In the listing below, the lines starting with the line with "return jax.nn.silu(x)" and going on through the line with "ks = jax.random.split(key, 7)" are to be reproduced exactly, and only those.
(Beginning of Information)
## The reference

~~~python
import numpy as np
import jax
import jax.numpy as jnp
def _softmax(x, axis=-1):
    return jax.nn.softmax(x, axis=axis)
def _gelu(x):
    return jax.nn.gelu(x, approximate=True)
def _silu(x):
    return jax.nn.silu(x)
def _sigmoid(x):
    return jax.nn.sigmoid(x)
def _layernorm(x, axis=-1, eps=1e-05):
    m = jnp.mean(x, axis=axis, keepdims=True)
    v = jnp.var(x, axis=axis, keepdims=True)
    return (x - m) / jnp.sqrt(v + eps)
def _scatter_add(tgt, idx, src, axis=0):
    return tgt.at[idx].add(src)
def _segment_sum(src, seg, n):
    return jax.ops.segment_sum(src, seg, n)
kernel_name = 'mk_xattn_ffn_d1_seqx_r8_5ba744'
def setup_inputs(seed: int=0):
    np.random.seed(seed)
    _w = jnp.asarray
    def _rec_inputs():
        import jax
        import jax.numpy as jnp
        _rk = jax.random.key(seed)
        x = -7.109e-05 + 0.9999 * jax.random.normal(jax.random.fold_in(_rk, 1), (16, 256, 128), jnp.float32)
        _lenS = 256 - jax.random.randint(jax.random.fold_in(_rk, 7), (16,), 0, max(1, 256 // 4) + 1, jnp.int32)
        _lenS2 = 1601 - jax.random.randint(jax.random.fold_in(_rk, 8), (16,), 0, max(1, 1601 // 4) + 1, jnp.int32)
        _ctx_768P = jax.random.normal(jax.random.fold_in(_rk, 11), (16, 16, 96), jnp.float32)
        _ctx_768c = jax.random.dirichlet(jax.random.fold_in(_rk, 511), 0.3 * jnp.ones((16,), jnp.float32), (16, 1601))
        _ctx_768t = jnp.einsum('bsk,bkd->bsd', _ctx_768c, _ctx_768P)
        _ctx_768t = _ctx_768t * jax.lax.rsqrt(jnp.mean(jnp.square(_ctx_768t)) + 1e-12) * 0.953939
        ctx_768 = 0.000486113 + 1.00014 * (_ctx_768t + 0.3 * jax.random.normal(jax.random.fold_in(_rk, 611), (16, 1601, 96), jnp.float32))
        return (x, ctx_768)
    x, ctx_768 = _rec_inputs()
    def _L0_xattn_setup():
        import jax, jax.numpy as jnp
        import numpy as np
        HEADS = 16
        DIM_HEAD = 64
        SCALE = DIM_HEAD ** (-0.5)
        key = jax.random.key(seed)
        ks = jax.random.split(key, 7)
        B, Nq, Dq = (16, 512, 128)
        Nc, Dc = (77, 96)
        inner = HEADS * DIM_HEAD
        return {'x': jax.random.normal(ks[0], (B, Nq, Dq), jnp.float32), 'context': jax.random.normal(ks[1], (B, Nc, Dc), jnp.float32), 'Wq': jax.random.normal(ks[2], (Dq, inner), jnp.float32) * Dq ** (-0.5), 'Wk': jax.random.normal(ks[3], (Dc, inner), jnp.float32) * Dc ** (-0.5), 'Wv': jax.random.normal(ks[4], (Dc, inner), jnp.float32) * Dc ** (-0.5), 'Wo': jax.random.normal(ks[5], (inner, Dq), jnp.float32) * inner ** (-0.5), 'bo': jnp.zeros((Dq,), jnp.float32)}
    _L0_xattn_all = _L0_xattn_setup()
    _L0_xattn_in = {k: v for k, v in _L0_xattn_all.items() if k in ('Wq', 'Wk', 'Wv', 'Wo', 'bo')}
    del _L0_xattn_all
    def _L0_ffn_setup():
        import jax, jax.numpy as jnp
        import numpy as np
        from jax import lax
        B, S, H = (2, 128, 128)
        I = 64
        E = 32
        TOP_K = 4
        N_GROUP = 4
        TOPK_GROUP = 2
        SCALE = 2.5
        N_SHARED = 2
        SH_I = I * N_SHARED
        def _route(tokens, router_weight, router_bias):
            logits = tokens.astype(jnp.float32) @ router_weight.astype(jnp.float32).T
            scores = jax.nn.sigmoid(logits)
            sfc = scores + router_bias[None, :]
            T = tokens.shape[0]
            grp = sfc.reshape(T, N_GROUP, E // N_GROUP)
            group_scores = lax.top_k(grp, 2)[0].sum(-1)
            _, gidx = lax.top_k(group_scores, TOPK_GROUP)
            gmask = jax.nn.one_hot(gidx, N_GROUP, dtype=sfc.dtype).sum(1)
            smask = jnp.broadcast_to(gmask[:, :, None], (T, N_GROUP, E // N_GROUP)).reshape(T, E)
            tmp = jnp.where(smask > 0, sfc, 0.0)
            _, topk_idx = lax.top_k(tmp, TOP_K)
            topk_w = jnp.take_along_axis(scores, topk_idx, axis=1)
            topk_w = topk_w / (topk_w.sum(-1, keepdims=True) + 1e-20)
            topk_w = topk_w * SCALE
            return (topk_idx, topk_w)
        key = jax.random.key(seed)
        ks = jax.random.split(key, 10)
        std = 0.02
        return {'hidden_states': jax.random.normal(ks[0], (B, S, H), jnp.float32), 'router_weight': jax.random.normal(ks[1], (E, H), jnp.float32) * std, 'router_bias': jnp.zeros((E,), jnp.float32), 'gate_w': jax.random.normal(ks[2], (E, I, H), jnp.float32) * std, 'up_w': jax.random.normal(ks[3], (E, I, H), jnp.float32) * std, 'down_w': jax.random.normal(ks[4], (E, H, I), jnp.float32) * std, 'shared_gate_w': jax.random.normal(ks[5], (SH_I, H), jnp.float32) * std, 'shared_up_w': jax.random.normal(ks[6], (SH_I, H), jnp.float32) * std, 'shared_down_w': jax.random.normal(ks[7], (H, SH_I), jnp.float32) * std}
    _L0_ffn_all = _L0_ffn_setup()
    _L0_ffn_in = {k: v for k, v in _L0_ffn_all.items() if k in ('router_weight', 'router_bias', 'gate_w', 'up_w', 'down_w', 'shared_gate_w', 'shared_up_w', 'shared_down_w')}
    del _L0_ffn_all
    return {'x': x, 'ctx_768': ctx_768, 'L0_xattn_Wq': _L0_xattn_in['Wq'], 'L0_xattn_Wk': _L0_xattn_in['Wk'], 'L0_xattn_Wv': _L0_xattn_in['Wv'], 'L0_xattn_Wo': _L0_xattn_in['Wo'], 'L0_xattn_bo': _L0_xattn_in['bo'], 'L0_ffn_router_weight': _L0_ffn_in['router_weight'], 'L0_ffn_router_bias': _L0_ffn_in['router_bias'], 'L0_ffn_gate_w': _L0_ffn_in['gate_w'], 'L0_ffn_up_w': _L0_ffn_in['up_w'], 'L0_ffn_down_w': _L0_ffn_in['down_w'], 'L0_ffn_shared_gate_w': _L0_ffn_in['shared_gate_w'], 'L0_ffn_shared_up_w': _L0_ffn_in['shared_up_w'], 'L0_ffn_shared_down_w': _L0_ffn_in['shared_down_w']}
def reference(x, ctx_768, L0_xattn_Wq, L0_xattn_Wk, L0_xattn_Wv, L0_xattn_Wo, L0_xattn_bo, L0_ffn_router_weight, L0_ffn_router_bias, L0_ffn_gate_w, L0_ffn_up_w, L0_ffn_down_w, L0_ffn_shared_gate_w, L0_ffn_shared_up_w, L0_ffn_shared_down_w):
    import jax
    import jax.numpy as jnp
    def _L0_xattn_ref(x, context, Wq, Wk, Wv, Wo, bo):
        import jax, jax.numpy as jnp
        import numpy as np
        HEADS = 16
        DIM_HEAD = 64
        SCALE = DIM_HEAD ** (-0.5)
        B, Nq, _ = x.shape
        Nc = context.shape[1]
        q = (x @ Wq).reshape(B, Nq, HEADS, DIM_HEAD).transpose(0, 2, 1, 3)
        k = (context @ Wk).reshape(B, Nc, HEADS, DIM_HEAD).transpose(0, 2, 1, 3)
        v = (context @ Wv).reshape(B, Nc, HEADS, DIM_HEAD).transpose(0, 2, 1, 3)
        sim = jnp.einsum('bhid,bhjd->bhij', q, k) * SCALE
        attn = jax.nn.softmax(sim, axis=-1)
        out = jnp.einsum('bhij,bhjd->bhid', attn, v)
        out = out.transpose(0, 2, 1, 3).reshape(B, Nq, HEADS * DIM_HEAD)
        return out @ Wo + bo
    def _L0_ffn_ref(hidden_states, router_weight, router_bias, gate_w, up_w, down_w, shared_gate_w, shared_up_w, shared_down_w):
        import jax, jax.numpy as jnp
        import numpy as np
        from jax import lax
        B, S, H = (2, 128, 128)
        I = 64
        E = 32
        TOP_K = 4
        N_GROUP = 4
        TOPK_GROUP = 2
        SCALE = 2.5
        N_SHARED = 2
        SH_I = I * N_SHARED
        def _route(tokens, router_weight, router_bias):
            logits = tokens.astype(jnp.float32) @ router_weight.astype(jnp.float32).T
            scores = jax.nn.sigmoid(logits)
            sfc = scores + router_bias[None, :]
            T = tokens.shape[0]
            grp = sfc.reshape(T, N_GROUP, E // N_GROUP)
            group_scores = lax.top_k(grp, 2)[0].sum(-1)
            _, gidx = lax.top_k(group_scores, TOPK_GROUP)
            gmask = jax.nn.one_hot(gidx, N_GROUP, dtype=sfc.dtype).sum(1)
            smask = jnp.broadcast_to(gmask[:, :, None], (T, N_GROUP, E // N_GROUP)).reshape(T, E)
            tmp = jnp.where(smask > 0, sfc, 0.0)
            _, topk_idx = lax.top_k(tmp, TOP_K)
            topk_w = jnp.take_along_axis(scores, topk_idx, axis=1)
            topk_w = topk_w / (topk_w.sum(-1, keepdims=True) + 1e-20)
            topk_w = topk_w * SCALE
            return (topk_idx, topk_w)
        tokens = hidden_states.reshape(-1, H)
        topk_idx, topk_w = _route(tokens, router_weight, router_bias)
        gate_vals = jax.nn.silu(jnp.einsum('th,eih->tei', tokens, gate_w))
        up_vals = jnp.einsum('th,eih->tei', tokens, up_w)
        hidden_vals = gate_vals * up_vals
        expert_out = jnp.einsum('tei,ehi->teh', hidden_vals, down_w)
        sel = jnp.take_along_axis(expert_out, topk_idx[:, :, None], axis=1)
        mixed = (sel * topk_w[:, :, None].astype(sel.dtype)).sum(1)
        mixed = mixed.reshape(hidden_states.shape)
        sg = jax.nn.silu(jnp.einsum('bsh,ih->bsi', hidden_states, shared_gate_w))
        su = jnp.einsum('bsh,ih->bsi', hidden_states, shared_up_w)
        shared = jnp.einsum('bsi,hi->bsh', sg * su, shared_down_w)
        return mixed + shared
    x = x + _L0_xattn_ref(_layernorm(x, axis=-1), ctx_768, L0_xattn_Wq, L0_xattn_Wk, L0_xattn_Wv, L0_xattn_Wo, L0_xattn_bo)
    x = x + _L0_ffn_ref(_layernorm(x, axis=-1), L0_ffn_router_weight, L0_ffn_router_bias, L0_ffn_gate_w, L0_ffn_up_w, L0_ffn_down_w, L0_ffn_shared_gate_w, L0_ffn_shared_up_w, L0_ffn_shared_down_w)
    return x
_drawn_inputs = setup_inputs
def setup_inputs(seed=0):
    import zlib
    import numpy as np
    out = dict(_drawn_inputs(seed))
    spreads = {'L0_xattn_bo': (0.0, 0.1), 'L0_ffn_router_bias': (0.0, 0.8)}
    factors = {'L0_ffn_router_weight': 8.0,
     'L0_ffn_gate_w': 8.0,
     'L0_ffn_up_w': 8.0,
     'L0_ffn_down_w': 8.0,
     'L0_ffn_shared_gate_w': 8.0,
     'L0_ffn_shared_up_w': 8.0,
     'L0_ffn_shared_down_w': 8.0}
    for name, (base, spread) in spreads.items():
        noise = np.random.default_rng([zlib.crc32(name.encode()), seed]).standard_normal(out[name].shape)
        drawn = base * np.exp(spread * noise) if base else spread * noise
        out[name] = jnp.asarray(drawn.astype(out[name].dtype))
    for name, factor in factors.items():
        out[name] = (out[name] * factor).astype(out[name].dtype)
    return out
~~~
(End of Information)
# Exercise answer
    return jax.nn.silu(x)
def _sigmoid(x):
    return jax.nn.sigmoid(x)
def _layernorm(x, axis=-1, eps=1e-05):
    m = jnp.mean(x, axis=axis, keepdims=True)
    v = jnp.var(x, axis=axis, keepdims=True)
    return (x - m) / jnp.sqrt(v + eps)
def _scatter_add(tgt, idx, src, axis=0):
    return tgt.at[idx].add(src)
def _segment_sum(src, seg, n):
    return jax.ops.segment_sum(src, seg, n)
kernel_name = 'mk_xattn_ffn_d1_seqx_r8_5ba744'
def setup_inputs(seed: int=0):
    np.random.seed(seed)
    _w = jnp.asarray
    def _rec_inputs():
        import jax
        import jax.numpy as jnp
        _rk = jax.random.key(seed)
        x = -7.109e-05 + 0.9999 * jax.random.normal(jax.random.fold_in(_rk, 1), (16, 256, 128), jnp.float32)
        _lenS = 256 - jax.random.randint(jax.random.fold_in(_rk, 7), (16,), 0, max(1, 256 // 4) + 1, jnp.int32)
        _lenS2 = 1601 - jax.random.randint(jax.random.fold_in(_rk, 8), (16,), 0, max(1, 1601 // 4) + 1, jnp.int32)
        _ctx_768P = jax.random.normal(jax.random.fold_in(_rk, 11), (16, 16, 96), jnp.float32)
        _ctx_768c = jax.random.dirichlet(jax.random.fold_in(_rk, 511), 0.3 * jnp.ones((16,), jnp.float32), (16, 1601))
        _ctx_768t = jnp.einsum('bsk,bkd->bsd', _ctx_768c, _ctx_768P)
        _ctx_768t = _ctx_768t * jax.lax.rsqrt(jnp.mean(jnp.square(_ctx_768t)) + 1e-12) * 0.953939
        ctx_768 = 0.000486113 + 1.00014 * (_ctx_768t + 0.3 * jax.random.normal(jax.random.fold_in(_rk, 611), (16, 1601, 96), jnp.float32))
        return (x, ctx_768)
    x, ctx_768 = _rec_inputs()
    def _L0_xattn_setup():
        import jax, jax.numpy as jnp
        import numpy as np
        HEADS = 16
        DIM_HEAD = 64
        SCALE = DIM_HEAD ** (-0.5)
        key = jax.random.key(seed)
        ks = jax.random.split(key, 7)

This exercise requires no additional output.